More than a quarter of English councils are acting unlawfully by discriminating against children with autism, according to a report by legal experts.
Forty-one of 149 local authorities have policies that denied families social care assessments, the Disability Law Service said.
Sir Ed Davey, the acting Liberal Democrat leader and a patron of the charity, which provides free legal advice for disabled people, said the way some families of autistic children were being treated was "unlawful, discriminatory and unacceptable".

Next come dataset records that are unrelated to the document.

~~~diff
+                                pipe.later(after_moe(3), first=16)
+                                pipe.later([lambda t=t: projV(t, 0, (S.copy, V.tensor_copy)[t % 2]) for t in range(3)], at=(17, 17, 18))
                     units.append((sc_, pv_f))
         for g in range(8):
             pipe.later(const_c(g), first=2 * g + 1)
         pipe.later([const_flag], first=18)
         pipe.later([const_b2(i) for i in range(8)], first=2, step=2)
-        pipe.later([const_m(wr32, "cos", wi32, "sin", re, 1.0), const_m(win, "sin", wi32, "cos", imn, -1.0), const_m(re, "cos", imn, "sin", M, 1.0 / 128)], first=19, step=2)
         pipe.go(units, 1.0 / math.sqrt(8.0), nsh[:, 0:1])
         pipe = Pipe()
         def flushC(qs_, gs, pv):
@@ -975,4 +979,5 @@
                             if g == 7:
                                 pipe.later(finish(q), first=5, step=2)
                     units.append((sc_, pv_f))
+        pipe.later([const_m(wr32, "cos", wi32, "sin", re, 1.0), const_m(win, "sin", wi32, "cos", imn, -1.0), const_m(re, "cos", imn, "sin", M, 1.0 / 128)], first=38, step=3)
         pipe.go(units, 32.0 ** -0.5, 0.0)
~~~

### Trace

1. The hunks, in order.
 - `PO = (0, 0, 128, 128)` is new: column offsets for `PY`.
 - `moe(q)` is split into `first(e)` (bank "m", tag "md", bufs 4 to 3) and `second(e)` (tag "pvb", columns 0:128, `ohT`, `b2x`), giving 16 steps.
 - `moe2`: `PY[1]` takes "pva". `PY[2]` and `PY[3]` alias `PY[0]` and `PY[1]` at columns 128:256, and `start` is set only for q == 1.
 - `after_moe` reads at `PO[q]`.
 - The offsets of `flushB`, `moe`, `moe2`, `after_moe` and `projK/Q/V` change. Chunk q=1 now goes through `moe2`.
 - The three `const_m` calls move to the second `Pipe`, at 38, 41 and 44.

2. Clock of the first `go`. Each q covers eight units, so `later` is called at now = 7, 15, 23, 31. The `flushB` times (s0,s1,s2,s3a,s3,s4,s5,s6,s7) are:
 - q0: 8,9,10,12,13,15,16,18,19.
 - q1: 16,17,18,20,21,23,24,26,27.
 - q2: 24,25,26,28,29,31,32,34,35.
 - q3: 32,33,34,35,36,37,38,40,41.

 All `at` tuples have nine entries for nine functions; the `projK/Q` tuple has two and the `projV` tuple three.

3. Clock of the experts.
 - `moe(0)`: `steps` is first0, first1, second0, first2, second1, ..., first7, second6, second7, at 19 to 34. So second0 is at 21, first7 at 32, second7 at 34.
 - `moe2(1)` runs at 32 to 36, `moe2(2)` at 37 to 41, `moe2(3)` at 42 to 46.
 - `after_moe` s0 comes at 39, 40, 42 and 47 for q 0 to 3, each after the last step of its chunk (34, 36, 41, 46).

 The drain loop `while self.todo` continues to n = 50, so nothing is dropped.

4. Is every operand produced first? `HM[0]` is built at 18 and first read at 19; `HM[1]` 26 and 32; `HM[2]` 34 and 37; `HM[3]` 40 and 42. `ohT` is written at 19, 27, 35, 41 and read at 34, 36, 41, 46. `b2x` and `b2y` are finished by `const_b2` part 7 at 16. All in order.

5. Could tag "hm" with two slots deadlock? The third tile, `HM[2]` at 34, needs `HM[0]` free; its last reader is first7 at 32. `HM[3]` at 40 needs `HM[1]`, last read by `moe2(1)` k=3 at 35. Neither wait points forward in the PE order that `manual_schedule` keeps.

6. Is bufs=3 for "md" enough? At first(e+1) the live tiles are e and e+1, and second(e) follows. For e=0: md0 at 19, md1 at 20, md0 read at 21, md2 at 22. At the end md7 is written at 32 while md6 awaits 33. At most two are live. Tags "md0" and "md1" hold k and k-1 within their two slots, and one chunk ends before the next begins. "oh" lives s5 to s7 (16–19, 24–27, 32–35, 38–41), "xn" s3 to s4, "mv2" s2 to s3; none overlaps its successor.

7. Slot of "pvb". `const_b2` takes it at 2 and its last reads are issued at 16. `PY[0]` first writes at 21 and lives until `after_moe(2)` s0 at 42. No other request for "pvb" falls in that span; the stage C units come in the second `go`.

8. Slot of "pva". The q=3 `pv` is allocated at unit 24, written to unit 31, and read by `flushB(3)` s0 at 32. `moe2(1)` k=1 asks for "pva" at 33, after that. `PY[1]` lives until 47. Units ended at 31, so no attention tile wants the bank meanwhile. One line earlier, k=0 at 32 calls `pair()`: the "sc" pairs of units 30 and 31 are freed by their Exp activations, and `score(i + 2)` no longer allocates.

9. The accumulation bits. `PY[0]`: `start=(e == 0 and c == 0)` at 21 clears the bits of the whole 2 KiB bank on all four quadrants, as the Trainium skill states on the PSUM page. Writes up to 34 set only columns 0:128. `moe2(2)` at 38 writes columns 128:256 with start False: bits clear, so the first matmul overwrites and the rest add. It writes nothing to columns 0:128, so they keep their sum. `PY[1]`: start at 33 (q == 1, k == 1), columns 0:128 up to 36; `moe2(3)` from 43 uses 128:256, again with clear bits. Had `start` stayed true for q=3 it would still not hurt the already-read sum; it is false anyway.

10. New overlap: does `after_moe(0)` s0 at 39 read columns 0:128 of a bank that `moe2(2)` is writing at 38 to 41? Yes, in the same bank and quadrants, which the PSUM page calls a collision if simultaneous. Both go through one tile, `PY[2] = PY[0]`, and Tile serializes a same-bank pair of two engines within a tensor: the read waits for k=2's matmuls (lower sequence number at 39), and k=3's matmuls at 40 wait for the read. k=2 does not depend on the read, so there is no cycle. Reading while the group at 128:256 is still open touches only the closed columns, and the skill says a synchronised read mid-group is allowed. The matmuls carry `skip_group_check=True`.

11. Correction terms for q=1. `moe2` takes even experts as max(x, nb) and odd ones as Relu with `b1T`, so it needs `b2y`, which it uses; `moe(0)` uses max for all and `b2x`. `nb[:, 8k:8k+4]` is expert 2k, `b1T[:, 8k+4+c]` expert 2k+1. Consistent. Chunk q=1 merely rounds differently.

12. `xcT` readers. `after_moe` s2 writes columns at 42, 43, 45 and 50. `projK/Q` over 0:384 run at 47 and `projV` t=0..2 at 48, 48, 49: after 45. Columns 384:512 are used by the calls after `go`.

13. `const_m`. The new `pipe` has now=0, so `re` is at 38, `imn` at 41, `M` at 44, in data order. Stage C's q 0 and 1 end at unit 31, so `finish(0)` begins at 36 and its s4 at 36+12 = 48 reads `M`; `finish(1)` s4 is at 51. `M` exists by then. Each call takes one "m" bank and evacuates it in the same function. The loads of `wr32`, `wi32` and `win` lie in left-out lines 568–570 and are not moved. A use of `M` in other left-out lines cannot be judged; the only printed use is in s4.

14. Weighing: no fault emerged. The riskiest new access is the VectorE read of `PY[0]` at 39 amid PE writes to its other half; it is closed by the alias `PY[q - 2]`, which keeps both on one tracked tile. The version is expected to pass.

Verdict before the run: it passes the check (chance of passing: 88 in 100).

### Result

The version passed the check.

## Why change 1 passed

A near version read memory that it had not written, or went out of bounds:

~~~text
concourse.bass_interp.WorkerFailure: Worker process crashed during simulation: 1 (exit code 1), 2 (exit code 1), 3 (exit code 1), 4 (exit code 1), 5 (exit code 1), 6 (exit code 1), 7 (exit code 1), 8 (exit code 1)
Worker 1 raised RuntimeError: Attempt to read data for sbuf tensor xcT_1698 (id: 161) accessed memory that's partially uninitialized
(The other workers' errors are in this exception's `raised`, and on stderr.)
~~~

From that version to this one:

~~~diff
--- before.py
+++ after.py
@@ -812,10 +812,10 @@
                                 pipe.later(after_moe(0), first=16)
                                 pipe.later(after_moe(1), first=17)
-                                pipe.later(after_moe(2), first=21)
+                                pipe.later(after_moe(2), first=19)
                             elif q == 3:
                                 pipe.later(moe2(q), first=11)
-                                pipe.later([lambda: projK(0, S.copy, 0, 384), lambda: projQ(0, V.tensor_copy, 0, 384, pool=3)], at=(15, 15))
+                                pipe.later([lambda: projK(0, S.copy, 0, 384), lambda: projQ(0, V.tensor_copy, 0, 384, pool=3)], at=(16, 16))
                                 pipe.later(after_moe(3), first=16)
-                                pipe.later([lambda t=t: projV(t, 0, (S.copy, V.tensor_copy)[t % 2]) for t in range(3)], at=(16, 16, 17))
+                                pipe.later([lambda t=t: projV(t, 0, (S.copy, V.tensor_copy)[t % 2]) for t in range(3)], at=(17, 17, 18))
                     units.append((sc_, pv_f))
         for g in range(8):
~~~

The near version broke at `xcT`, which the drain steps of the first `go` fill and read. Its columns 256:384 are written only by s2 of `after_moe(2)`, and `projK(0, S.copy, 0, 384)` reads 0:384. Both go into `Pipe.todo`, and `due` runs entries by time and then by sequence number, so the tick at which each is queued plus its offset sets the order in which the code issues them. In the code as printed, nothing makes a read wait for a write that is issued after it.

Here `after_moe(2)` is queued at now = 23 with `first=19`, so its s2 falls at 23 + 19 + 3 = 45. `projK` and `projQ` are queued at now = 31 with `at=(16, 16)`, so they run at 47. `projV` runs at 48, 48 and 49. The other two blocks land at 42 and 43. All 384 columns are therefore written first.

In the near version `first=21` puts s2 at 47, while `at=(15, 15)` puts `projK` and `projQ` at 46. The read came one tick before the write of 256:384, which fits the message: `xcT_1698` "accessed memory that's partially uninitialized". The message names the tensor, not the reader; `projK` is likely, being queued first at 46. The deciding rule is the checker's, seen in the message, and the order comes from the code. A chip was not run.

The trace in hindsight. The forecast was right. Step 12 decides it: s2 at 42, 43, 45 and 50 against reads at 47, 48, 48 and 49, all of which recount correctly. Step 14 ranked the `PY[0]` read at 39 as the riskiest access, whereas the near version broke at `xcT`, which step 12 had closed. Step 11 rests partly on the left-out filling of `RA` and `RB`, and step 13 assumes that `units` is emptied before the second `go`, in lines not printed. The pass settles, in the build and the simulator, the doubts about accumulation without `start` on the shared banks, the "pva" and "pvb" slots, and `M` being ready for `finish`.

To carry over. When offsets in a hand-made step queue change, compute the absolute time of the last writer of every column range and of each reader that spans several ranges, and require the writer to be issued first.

In an open letter to councils highlighting "systemic and widespread discrimination against autistic children", he said: "These children have only one crack at childhood, and if the law and the local authorities don't support them then those precious moments will be wasted.
"It's vital those in charge of social care in every local authority step up to the plate, review their policies and make sure children are getting the social care needs assessments and support the law says they should."
Children with autism have the right to be treated the same as other disabled children under the Equality Act, and local authorities are bound by law to assess disabled children and deliver the services they need. Such support can include various clubs and care services.
However, the charity's report found councils were blocking assessments and would only allow them if the child had an additional disability, showed a level of challenging behaviour or had been given an official diagnosis of autism.
Jane Harris, the director of external affairs at the National Autistic Society, said: "This is a damning report, revealing how autistic children are routinely being failed by a social care system starved of investment.
"Parents tell us they're asking for help in desperate situations, but too often they're being turned away.
"It is completely unacceptable for a council to deny a child an assessment simply because an autistic child does not have another condition. It is equally wrong for a council to withhold support from someone just because they do not have a formal diagnosis.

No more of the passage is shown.